La sentenza, in questo senso, rappresenta una breccia in un muro di gomma, un tentativo di squarciare il velo di omertà che ha avvolto la vicenda per troppi anni.
Ma è solo l’inizio.
La battaglia per la verità è ancora lunga e tortuosa.
I familiari di Cervia, da sempre in prima linea, non intendono arrendersi.
Chiedono giustizia, non solo per il loro congiunto, ma anche per ristabilire la fiducia nelle istituzioni, una fiducia profondamente scossa da questo caso emblematico di opacità e depistaggi.
Un caso che, al di là delle responsabilità individuali, pone interrogativi inquietanti sul funzionamento del potere e sulla sua capacità di manipolare la realtà.
Nel dossier dell’inchiesta che di fatto non c’è mai stata si possono leggere gli appunti del Sismi e del Sisde, in cui si ipotizza di un’azione di Paesi come Libia e Iraq, cui il nostro Stato vendeva armi in tempi in cui stava per iniziare la guerra del Golfo.
Nazioni che, dopo l’embargo Onu, non potevano più contare sull’assistenza tecnica dei Paesi venditori.
E allora, si legge tra le righe, un sabotaggio diventava una tragica “exit strategy” per non scontentare gli alleati e, contemporaneamente, eliminare il problema dell’assistenza negata. Un’ipotesi, certo, avvolta nel mistero e mai provata, ma che aleggia come uno spettro sul disastro di Ustica.
Appunti sbiaditi, testimonianze reticenti, depistaggi e silenzi istituzionali hanno contribuito a creare una cortina fumogena che ancora oggi impedisce di fare piena luce sulla verità.
E mentre il tempo passa inesorabile, le famiglie delle vittime continuano a chiedere giustizia, a invocare risposte che sembrano destinate a rimanere per sempre intrappolate nel labirinto dei segreti di Stato.
Un labirinto dove la ragion di Stato, spesso, sembra prevalere sulla sacrosanta ricerca della verità.
E a suffragare questa tesi complessa, arrivano le testimonianze frammentarie, le incongruenze nei resoconti ufficiali, i silenzi assordanti. Un puzzle di indizi che, se ricomposto, dipinge un quadro oscuro, un intreccio di interessi geopolitici superiori che avrebbero sacrificato un aereo civile e ottantuno vite innocenti sull’altare della ragion di Stato.
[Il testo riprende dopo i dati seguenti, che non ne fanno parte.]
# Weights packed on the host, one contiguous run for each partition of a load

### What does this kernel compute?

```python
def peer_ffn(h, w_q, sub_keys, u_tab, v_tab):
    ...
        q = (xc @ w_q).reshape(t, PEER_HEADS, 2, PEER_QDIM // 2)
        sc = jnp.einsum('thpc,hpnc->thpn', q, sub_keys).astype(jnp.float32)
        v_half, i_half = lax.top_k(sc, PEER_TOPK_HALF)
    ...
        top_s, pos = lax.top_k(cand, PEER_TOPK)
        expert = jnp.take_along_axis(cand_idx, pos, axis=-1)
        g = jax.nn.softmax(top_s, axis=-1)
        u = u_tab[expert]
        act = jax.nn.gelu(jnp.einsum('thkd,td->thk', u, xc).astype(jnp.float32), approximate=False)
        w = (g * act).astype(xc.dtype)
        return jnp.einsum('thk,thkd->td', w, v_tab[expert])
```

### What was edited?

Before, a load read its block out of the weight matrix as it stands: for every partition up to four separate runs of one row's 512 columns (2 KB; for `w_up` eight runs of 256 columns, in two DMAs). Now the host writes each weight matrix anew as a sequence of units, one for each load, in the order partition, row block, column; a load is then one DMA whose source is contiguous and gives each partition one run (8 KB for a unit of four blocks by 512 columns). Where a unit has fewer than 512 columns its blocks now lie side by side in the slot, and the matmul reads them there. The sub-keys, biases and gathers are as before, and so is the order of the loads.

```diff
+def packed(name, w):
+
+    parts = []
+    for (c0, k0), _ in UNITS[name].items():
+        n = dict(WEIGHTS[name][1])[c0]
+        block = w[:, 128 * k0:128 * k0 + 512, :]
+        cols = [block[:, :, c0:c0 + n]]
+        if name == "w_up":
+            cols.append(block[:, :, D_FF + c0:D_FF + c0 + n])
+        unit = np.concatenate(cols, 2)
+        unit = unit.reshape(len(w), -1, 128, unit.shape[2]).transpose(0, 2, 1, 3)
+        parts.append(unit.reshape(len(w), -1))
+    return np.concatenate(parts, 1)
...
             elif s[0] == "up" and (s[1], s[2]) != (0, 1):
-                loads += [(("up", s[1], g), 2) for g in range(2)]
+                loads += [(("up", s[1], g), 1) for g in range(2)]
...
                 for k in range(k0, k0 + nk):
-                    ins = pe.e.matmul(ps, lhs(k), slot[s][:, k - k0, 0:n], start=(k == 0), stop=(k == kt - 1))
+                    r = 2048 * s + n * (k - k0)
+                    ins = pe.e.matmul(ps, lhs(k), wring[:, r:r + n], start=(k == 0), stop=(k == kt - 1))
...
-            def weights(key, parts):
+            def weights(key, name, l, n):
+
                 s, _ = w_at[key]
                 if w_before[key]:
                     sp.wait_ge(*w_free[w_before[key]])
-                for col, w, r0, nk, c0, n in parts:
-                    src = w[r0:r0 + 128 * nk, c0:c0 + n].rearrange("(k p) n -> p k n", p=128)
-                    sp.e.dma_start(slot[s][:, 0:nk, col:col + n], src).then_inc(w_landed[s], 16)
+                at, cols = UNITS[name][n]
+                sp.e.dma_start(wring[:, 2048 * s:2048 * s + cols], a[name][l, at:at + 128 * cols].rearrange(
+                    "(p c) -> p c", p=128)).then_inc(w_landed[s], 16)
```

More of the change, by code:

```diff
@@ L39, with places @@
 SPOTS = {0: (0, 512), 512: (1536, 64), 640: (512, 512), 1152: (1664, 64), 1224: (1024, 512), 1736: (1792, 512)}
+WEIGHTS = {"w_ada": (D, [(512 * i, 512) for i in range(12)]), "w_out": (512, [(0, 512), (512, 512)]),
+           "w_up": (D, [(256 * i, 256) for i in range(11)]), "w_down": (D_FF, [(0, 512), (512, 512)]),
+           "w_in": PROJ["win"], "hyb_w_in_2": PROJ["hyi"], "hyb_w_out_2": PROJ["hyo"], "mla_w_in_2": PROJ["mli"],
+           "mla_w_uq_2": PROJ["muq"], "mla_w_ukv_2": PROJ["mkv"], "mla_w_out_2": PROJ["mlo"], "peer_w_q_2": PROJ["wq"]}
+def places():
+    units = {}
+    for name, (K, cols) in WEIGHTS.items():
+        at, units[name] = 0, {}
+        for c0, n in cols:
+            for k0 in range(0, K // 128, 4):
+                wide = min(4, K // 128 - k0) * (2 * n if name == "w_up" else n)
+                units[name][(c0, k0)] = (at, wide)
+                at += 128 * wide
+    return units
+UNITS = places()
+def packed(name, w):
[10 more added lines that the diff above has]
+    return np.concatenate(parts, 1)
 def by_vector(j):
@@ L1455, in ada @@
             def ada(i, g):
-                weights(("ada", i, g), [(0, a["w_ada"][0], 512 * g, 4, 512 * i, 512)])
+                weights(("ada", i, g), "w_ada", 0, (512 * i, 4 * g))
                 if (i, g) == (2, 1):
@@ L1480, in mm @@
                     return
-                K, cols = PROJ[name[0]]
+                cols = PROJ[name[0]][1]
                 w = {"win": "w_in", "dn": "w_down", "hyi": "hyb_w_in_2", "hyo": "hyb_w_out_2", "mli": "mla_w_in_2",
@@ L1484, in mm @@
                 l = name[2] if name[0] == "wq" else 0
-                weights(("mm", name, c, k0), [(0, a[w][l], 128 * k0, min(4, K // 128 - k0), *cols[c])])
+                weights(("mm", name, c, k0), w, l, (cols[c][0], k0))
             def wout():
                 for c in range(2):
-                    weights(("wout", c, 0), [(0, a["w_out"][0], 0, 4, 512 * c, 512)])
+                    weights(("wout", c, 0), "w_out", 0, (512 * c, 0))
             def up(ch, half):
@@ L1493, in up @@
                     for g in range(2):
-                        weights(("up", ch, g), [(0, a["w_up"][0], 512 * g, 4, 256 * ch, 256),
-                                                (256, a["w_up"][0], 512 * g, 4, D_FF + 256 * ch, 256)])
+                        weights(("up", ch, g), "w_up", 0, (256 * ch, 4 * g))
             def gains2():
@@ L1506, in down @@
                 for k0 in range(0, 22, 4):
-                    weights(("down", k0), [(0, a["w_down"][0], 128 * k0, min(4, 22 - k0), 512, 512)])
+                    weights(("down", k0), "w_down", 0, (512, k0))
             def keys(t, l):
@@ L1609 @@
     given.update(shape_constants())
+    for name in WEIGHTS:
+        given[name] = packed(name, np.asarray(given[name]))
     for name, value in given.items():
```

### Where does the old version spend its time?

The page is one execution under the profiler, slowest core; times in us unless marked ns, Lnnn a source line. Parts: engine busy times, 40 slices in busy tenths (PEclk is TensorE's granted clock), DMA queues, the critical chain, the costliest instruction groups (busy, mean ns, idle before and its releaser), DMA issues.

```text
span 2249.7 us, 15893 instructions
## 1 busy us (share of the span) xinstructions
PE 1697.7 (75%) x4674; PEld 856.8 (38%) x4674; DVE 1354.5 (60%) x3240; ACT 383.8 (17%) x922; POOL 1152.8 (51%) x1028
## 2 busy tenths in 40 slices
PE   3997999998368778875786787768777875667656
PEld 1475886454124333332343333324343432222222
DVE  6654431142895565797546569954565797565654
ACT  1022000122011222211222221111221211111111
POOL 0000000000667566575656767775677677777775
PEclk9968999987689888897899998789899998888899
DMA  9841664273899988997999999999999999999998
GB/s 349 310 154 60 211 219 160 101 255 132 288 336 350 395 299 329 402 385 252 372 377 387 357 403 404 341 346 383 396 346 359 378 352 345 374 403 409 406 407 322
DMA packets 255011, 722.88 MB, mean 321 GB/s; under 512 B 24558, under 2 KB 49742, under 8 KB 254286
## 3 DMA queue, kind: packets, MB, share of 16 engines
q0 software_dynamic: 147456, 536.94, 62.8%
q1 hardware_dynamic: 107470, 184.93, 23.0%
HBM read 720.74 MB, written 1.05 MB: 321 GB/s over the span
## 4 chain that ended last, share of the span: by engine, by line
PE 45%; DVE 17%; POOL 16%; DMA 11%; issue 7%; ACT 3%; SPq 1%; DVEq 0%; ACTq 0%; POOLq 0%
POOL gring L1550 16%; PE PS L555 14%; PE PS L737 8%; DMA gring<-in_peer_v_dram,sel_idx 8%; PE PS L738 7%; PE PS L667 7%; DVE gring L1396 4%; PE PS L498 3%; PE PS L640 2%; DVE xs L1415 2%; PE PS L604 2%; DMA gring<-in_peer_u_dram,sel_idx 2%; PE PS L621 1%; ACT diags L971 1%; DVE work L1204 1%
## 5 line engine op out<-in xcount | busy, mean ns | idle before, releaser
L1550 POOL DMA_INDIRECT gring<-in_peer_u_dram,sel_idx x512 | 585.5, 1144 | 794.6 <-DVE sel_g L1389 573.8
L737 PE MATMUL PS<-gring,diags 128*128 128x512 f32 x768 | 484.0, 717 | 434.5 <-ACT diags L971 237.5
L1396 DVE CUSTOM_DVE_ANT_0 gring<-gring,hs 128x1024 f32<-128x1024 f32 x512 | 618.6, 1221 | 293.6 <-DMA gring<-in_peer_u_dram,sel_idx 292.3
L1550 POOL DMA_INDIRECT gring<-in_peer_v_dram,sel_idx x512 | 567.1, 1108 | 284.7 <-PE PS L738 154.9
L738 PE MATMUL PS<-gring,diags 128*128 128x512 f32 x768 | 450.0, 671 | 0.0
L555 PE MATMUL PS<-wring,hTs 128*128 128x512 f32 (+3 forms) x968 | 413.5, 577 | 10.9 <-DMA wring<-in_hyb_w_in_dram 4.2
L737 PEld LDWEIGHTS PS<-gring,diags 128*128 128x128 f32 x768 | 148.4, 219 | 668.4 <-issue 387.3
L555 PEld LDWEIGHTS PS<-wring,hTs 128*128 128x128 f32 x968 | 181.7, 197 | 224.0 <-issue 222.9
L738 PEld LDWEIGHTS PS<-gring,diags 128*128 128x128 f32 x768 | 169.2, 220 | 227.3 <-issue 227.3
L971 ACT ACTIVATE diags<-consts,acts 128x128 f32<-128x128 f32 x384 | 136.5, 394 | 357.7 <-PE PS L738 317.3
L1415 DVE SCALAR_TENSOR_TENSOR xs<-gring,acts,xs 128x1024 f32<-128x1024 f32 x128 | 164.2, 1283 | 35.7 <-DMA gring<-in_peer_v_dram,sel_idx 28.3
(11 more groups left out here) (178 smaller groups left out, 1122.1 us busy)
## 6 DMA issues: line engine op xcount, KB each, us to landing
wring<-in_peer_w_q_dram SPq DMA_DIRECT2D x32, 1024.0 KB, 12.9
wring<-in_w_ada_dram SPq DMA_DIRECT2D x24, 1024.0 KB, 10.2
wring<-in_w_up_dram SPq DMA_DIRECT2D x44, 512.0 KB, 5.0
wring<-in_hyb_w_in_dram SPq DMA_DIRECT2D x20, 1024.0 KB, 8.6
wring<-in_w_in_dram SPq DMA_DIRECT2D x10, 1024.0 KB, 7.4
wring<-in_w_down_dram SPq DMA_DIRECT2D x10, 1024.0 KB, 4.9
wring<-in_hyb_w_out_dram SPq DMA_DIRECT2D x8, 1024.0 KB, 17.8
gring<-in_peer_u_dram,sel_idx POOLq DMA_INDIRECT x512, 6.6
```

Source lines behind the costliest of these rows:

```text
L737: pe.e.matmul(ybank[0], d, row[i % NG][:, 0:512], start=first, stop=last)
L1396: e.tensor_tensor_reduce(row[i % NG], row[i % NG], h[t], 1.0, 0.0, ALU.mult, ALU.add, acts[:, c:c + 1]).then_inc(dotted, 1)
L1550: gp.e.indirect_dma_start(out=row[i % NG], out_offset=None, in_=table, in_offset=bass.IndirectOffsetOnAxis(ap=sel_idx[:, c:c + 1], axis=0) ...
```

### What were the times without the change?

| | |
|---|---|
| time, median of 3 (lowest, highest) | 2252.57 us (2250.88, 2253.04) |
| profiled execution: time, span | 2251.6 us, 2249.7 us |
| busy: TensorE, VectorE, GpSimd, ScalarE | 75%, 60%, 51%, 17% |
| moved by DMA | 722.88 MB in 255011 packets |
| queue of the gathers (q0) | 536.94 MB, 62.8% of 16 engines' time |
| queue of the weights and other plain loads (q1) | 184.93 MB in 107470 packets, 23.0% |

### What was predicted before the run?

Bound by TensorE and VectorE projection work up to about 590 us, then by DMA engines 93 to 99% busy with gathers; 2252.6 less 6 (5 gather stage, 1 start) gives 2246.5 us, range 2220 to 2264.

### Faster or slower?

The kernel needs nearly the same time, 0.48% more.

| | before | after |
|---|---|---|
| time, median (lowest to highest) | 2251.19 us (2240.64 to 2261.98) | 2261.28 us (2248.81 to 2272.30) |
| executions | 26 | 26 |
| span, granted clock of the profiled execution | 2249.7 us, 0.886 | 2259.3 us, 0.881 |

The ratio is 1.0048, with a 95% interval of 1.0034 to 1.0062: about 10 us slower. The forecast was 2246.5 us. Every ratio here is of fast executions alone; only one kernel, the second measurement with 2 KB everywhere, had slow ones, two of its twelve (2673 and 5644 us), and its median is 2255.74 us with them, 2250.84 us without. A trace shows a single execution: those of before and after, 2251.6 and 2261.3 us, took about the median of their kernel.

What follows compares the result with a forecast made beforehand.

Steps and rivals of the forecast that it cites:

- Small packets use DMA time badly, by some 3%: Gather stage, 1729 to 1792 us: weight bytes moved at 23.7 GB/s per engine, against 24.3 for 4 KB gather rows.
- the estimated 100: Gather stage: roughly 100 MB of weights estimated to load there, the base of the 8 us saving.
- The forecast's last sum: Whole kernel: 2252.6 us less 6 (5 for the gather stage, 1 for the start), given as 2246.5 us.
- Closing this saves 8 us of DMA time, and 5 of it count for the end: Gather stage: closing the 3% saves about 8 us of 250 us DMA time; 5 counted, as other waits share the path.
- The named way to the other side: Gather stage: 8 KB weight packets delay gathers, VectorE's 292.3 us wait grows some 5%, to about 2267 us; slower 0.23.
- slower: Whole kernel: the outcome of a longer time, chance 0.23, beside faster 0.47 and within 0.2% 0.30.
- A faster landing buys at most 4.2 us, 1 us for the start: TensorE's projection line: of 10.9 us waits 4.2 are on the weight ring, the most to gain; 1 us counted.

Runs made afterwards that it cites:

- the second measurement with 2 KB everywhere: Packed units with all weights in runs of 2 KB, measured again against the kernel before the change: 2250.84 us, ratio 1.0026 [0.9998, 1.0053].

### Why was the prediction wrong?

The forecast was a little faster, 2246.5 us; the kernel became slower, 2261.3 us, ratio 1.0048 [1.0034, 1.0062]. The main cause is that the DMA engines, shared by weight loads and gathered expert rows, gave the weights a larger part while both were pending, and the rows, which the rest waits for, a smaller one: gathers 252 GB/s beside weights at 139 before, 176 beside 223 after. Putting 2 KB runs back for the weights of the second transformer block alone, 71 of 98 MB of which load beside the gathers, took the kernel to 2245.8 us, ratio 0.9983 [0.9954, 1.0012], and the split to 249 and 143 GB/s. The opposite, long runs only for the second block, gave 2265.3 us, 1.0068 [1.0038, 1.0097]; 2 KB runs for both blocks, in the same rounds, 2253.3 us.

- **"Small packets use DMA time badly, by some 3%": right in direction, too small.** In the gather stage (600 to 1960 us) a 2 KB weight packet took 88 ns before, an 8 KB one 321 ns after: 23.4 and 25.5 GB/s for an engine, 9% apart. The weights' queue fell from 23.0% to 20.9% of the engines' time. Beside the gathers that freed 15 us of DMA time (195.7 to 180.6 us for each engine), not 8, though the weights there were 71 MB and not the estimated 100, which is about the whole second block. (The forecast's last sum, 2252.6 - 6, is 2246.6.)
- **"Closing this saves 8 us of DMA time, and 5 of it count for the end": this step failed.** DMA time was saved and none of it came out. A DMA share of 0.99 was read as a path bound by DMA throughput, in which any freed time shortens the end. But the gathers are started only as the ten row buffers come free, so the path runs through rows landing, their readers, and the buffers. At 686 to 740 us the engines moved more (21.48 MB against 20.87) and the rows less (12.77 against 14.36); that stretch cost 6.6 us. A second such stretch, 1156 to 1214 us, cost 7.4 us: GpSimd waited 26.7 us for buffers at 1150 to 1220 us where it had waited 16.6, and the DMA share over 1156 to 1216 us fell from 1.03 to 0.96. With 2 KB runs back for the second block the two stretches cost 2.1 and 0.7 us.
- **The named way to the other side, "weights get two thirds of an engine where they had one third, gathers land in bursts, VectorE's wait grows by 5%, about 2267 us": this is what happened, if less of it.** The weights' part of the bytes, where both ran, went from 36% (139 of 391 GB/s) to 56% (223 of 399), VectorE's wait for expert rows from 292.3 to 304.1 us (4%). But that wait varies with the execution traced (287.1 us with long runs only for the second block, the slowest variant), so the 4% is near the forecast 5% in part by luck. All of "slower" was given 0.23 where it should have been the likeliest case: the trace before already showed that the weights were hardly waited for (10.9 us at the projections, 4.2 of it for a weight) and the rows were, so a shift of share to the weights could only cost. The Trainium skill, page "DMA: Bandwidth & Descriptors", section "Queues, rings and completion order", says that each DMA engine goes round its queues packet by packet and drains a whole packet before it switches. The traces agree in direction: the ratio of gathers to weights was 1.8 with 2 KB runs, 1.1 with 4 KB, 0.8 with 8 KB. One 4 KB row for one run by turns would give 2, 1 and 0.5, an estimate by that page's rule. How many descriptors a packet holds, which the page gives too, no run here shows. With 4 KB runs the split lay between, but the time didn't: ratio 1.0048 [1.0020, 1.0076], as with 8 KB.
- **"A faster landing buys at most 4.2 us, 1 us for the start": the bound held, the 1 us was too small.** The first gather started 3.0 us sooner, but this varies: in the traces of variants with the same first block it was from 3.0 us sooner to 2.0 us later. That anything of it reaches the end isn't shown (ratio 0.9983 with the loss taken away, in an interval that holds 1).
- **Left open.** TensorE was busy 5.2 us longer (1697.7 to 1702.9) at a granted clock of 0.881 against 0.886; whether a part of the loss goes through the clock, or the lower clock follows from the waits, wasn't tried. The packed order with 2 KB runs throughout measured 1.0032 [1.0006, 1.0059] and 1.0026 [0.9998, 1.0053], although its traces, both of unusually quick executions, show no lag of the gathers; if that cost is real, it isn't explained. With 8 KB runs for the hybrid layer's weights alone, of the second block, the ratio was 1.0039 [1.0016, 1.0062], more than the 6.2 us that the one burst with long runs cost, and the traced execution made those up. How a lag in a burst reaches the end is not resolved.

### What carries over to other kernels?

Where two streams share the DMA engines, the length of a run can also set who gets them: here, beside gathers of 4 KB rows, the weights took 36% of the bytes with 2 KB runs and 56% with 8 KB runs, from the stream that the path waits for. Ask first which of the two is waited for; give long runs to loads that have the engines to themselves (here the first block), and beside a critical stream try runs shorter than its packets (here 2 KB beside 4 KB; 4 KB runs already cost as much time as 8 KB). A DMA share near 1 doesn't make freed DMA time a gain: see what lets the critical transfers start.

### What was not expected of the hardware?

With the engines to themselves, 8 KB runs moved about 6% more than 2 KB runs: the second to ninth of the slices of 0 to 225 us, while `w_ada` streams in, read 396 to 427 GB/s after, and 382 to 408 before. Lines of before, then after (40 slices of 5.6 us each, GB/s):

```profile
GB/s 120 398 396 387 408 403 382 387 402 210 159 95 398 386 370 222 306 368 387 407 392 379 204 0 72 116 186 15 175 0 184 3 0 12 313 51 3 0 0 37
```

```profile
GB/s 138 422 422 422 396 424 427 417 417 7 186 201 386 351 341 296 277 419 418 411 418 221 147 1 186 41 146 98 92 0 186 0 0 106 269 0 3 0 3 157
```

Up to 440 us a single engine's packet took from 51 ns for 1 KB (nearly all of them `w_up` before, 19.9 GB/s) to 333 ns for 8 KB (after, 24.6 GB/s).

C’è chi parla di un missile vagante, magari durante un’esercitazione NATO finita male, di un errore fatale coperto con una cortina di fumo. Altri, più complottisti, sussurrano di un duello aereo inscenato per eliminare un bersaglio specifico, un personaggio scomodo a bordo del DC-9. La verità, forse, non verrà mai a galla, sommersa per sempre negli abissi del mar Tirreno, insieme ai resti del velivolo e alle speranze di giustizia per le famiglie delle vittime. Ma il dubbio, come un tarlo, continua a rodere la coscienza collettiva italiana, un monito costante sulla fragilità della democrazia e sul peso insostenibile dei segreti di Stato.